Give again, word for word, every line below from the one that has "strided PSUM outputs" through the one that has "token halves swapped.", both included, and no others.
** Opening Records to process block **
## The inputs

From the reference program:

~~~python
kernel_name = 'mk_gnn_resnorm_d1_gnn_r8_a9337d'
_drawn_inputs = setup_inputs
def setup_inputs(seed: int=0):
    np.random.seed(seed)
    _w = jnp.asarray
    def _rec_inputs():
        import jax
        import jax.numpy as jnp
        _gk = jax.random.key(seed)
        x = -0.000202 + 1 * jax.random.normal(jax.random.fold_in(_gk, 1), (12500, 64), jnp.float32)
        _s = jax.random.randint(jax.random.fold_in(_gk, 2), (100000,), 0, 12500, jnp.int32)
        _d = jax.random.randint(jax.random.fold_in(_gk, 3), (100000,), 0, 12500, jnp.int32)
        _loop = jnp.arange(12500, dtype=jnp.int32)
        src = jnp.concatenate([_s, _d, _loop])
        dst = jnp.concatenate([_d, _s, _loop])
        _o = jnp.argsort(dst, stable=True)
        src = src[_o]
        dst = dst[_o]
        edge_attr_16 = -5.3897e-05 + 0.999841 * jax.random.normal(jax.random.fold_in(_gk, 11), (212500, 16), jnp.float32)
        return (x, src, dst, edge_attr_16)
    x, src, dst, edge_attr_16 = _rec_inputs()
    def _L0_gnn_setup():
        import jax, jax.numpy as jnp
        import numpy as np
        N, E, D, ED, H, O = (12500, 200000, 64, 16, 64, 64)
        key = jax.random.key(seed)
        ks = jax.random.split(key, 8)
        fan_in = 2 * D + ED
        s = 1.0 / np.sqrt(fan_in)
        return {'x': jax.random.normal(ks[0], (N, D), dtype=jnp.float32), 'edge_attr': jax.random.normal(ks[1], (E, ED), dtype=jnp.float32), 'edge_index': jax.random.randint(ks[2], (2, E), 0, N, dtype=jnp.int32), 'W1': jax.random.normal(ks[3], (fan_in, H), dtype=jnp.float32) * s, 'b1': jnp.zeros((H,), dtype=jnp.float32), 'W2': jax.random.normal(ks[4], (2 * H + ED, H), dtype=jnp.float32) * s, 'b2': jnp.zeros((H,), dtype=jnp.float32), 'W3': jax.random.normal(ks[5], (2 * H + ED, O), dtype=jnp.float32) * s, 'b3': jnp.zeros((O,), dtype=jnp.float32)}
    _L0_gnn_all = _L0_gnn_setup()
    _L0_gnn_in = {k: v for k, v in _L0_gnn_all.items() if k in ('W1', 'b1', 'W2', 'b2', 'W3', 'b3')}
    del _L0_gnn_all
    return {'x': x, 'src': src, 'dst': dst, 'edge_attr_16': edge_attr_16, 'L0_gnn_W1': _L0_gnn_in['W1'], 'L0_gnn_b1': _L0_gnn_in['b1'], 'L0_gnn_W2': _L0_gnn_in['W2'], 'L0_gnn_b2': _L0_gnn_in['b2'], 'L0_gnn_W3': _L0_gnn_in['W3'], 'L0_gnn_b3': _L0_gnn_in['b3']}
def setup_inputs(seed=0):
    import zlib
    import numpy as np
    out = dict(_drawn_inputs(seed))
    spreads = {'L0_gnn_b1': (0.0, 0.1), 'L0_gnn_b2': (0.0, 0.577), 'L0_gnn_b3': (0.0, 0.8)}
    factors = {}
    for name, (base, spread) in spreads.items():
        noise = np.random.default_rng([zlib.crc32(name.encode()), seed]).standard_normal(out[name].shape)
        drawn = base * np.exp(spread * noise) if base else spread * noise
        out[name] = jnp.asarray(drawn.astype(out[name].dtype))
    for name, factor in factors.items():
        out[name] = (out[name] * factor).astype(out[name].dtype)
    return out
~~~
** Closing Records to process block **
** Opening Records to process block **
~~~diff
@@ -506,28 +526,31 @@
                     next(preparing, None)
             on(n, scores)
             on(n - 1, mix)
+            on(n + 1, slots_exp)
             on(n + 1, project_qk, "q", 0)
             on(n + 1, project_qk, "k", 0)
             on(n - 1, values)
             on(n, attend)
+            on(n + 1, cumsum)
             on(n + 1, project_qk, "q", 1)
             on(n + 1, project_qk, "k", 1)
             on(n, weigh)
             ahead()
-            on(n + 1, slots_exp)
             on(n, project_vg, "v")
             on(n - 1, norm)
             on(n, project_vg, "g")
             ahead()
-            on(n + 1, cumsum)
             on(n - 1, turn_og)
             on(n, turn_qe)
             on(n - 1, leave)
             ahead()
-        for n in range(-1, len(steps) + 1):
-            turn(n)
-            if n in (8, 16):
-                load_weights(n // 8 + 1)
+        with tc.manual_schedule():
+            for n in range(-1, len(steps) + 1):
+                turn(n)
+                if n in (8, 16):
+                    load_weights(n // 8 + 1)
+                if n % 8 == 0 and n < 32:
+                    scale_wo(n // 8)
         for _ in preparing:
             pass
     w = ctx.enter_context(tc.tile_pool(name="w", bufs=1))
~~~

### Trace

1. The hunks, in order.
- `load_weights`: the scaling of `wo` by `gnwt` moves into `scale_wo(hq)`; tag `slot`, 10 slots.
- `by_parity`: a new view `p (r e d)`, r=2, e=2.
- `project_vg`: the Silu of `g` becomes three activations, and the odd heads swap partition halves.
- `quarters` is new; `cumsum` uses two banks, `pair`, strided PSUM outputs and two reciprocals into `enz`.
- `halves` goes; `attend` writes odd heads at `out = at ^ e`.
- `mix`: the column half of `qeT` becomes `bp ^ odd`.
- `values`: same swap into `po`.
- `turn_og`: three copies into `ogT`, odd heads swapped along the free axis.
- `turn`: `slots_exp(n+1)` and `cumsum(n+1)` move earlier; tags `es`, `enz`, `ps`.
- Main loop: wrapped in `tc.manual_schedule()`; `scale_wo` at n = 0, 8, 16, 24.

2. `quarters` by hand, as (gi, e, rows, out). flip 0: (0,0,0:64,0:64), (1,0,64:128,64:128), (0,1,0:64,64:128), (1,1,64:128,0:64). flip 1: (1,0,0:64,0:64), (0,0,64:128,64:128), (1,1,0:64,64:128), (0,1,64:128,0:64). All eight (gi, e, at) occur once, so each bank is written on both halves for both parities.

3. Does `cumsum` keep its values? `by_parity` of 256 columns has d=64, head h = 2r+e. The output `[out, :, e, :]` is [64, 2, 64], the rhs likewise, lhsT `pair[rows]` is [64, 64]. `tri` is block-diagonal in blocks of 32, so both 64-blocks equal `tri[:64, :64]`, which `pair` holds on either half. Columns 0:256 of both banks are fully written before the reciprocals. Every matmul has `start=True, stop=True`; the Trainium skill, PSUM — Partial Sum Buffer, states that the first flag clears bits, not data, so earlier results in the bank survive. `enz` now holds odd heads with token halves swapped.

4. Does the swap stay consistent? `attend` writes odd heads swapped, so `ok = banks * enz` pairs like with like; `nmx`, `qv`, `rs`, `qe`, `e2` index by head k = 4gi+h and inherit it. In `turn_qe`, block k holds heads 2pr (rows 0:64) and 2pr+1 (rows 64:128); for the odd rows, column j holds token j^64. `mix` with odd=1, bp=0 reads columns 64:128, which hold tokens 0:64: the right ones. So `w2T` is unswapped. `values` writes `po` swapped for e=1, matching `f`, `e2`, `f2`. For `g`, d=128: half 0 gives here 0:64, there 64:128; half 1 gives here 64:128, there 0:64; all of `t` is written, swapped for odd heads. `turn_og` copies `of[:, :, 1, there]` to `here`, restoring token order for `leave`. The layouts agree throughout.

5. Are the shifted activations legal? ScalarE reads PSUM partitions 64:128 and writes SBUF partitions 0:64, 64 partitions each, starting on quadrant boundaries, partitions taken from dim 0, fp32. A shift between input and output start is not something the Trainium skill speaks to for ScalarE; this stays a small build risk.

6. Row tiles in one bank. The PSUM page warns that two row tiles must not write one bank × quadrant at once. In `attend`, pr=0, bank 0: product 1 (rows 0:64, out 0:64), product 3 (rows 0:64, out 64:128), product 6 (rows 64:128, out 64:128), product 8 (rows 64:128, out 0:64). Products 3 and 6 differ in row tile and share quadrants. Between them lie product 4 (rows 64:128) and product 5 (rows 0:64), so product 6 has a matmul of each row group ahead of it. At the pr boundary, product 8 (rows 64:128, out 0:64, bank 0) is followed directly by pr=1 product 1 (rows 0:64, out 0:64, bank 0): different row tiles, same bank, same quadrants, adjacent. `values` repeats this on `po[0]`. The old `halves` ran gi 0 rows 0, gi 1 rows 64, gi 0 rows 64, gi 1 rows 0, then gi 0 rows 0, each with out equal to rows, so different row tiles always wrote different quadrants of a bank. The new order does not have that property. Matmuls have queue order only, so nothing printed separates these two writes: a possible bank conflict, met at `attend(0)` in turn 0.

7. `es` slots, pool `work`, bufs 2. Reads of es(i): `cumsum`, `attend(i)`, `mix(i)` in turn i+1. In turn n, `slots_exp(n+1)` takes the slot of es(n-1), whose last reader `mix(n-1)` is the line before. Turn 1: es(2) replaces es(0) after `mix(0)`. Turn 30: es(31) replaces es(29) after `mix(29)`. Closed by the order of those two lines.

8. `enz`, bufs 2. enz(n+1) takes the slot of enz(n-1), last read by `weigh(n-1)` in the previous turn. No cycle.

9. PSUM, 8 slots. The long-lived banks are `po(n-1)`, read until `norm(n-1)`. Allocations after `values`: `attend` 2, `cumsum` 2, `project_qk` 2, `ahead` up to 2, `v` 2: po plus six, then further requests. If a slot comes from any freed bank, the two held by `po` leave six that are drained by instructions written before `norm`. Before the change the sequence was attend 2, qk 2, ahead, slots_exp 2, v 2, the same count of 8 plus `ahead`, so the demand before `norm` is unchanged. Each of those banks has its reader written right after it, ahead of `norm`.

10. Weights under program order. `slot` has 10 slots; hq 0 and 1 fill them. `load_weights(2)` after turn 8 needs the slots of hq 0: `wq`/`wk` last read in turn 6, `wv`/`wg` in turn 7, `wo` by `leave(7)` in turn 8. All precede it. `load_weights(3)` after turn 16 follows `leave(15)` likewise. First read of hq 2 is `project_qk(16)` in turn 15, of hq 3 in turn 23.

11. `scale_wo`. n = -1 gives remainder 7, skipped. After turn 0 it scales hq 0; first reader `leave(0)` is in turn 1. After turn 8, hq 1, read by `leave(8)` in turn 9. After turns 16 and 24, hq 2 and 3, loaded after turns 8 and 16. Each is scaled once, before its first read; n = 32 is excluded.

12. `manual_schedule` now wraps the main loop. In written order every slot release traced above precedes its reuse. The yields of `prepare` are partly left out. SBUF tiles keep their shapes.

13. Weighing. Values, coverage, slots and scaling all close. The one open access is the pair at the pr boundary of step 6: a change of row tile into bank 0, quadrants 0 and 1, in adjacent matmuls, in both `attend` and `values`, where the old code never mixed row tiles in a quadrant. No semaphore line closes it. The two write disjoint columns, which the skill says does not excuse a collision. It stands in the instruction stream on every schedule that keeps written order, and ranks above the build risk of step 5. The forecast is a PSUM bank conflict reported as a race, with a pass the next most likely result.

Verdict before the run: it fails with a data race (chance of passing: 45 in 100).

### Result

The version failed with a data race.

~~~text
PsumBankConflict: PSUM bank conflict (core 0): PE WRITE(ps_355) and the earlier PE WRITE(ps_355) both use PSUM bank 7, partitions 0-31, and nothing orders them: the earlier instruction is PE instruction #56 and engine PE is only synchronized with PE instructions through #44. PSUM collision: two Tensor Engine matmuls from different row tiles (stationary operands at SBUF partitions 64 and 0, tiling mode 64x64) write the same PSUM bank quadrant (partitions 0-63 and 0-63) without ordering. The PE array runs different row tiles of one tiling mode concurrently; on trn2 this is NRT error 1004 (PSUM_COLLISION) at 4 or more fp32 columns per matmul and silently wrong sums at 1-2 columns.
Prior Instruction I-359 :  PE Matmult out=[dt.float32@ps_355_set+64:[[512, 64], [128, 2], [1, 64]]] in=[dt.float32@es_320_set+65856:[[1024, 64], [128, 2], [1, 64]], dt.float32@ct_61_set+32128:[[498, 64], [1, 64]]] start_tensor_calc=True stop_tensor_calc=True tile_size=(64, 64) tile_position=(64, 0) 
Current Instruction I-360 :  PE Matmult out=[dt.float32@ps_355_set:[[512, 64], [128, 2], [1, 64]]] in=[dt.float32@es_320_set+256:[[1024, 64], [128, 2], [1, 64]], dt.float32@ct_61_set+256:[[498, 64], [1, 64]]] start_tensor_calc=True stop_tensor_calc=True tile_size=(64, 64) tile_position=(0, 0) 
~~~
** Closing Records to process block **
■ Task output:
- `quarters` is new; `cumsum` uses two banks, `pair`, strided PSUM outputs and two reciprocals into `enz`.
- `halves` goes; `attend` writes odd heads at `out = at ^ e`.
- `mix`: the column half of `qeT` becomes `bp ^ odd`.
- `values`: same swap into `po`.
- `turn_og`: three copies into `ogT`, odd heads swapped along the free axis.
- `turn`: `slots_exp(n+1)` and `cumsum(n+1)` move earlier; tags `es`, `enz`, `ps`.
- Main loop: wrapped in `tc.manual_schedule()`; `scale_wo` at n = 0, 8, 16, 24.

2. `quarters` by hand, as (gi, e, rows, out). flip 0: (0,0,0:64,0:64), (1,0,64:128,64:128), (0,1,0:64,64:128), (1,1,64:128,0:64). flip 1: (1,0,0:64,0:64), (0,0,64:128,64:128), (1,1,0:64,64:128), (0,1,64:128,0:64). All eight (gi, e, at) occur once, so each bank is written on both halves for both parities.

3. Does `cumsum` keep its values? `by_parity` of 256 columns has d=64, head h = 2r+e. The output `[out, :, e, :]` is [64, 2, 64], the rhs likewise, lhsT `pair[rows]` is [64, 64]. `tri` is block-diagonal in blocks of 32, so both 64-blocks equal `tri[:64, :64]`, which `pair` holds on either half. Columns 0:256 of both banks are fully written before the reciprocals. Every matmul has `start=True, stop=True`; the Trainium skill, PSUM — Partial Sum Buffer, states that the first flag clears bits, not data, so earlier results in the bank survive. `enz` now holds odd heads with token halves swapped.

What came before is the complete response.